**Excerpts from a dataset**
____
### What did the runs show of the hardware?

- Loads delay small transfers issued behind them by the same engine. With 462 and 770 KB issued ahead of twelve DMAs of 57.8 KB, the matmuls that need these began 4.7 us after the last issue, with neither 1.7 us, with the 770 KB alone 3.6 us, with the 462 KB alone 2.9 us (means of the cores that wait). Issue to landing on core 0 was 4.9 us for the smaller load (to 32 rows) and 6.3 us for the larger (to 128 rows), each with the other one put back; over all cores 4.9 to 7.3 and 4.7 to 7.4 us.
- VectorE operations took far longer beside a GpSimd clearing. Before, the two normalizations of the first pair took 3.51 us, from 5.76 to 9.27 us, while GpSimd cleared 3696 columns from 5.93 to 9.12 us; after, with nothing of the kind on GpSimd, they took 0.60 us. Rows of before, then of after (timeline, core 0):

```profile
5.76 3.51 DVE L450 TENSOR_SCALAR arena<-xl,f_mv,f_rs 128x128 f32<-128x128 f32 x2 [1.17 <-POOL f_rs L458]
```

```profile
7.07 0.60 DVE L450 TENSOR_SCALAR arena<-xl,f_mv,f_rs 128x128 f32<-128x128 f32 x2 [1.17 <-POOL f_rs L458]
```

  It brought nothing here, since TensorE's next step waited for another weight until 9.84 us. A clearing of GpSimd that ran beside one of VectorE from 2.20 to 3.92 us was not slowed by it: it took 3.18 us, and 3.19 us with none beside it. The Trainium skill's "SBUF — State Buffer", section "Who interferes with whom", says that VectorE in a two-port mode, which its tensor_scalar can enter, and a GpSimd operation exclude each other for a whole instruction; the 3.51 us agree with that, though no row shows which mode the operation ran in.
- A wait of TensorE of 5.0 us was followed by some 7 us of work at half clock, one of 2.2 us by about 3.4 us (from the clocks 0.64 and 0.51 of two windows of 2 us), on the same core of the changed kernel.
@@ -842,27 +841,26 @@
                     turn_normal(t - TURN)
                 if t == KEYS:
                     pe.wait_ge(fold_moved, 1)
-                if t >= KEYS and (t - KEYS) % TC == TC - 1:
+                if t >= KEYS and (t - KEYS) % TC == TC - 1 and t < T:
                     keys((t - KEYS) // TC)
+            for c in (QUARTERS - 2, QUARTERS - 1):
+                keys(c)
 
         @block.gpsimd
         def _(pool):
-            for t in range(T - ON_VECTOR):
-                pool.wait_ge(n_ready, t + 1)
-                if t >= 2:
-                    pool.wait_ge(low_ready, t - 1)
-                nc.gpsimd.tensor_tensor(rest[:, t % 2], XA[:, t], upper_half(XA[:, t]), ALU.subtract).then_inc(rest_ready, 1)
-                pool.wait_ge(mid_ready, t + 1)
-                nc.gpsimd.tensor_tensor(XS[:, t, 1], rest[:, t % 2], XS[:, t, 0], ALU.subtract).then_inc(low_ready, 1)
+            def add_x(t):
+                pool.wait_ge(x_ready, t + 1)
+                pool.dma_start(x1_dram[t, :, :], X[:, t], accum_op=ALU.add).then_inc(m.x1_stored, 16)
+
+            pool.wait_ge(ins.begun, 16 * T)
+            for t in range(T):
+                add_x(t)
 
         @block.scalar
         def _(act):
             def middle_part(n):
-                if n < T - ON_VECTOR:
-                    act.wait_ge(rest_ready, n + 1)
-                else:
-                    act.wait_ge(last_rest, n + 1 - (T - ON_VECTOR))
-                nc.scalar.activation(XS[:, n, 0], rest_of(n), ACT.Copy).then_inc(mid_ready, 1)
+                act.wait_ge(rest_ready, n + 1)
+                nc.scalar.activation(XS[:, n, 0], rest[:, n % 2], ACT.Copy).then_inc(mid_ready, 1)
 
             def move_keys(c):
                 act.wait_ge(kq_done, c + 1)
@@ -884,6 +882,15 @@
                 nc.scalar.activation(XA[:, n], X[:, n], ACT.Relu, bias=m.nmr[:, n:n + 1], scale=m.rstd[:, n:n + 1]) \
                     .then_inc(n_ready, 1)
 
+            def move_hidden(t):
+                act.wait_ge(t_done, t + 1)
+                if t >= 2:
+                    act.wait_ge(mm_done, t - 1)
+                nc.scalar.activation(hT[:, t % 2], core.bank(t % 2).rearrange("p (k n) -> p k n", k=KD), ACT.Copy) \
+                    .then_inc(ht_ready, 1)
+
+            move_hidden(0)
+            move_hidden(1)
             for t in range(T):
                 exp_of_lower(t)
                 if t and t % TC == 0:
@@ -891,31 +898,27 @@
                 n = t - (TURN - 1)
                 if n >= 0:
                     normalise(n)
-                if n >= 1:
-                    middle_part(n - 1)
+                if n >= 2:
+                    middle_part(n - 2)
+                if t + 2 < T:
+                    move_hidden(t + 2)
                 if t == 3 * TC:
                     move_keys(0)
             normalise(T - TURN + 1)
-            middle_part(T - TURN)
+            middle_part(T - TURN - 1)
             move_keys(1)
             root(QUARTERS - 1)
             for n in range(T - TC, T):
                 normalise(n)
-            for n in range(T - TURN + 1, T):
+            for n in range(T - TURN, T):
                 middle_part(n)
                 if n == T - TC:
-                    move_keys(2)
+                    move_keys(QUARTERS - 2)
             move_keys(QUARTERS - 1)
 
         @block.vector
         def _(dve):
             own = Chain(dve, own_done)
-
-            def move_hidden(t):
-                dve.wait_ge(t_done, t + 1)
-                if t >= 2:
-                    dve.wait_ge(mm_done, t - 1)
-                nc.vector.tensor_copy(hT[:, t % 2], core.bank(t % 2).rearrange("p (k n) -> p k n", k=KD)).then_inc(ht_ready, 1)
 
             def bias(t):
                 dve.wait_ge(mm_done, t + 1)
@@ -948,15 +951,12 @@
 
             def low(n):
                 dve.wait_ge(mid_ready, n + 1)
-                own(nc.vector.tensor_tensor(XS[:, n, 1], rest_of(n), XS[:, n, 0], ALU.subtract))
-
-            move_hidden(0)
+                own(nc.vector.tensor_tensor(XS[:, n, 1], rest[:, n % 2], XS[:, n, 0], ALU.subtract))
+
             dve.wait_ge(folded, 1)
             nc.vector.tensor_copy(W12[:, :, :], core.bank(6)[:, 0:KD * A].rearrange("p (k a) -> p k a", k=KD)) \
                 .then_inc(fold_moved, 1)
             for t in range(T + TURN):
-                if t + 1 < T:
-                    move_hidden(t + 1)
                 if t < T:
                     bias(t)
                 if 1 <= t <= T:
____
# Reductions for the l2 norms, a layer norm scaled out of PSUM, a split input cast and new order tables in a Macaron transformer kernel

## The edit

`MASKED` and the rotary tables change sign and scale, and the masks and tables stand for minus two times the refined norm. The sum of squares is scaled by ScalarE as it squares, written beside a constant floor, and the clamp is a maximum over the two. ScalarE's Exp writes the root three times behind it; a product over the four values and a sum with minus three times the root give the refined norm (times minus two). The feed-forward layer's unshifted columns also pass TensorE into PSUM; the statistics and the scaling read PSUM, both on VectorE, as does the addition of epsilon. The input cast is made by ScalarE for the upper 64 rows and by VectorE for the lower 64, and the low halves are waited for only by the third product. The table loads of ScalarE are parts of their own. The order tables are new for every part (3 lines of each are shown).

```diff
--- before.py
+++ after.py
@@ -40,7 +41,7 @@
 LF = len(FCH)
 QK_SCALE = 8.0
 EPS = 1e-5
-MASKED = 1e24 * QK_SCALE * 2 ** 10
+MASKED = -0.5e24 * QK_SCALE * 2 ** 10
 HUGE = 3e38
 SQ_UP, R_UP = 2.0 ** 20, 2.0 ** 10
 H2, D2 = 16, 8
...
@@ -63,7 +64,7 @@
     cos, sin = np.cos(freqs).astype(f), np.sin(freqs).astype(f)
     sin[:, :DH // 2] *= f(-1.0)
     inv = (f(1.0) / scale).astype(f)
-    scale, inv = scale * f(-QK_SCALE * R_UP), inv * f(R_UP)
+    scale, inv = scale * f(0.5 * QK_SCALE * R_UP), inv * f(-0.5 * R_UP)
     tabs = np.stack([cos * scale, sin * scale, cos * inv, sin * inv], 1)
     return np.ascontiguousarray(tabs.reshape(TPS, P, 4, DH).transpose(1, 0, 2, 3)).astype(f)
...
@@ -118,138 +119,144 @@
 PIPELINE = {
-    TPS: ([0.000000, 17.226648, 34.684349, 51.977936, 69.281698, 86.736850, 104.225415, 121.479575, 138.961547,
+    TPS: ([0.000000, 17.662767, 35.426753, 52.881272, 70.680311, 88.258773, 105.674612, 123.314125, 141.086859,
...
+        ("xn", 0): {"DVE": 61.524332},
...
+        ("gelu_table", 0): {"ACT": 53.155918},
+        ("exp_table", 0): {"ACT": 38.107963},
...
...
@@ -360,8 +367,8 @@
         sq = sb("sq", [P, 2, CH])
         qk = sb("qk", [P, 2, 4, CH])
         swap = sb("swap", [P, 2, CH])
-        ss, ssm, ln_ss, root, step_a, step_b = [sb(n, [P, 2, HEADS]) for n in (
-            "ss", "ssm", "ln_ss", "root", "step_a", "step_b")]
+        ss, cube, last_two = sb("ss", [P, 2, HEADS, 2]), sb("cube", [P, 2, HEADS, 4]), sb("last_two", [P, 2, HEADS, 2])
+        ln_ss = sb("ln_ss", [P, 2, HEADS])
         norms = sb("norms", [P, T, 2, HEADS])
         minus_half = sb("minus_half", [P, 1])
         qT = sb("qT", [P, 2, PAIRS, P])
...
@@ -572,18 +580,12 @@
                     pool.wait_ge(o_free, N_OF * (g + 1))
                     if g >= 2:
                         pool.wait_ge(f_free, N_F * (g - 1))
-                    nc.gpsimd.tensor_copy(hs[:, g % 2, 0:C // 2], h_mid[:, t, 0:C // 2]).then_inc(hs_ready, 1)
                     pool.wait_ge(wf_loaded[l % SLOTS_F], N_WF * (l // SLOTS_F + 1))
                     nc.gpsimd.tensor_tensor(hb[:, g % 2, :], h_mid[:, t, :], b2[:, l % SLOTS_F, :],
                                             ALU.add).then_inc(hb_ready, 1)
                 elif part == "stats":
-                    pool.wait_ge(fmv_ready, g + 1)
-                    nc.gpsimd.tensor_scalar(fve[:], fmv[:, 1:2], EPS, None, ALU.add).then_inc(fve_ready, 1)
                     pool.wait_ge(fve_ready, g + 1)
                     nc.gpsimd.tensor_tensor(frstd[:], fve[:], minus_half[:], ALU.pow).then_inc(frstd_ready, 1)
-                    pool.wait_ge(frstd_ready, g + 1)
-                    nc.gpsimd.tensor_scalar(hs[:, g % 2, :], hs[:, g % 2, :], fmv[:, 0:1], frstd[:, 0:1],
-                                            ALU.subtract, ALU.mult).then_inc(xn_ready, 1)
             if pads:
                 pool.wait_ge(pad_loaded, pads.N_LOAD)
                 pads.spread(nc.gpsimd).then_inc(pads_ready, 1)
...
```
____
**Task statement**
Looking at the entries above, say how many lines hold the word "nothing". Offer no other text.

**Written response**
2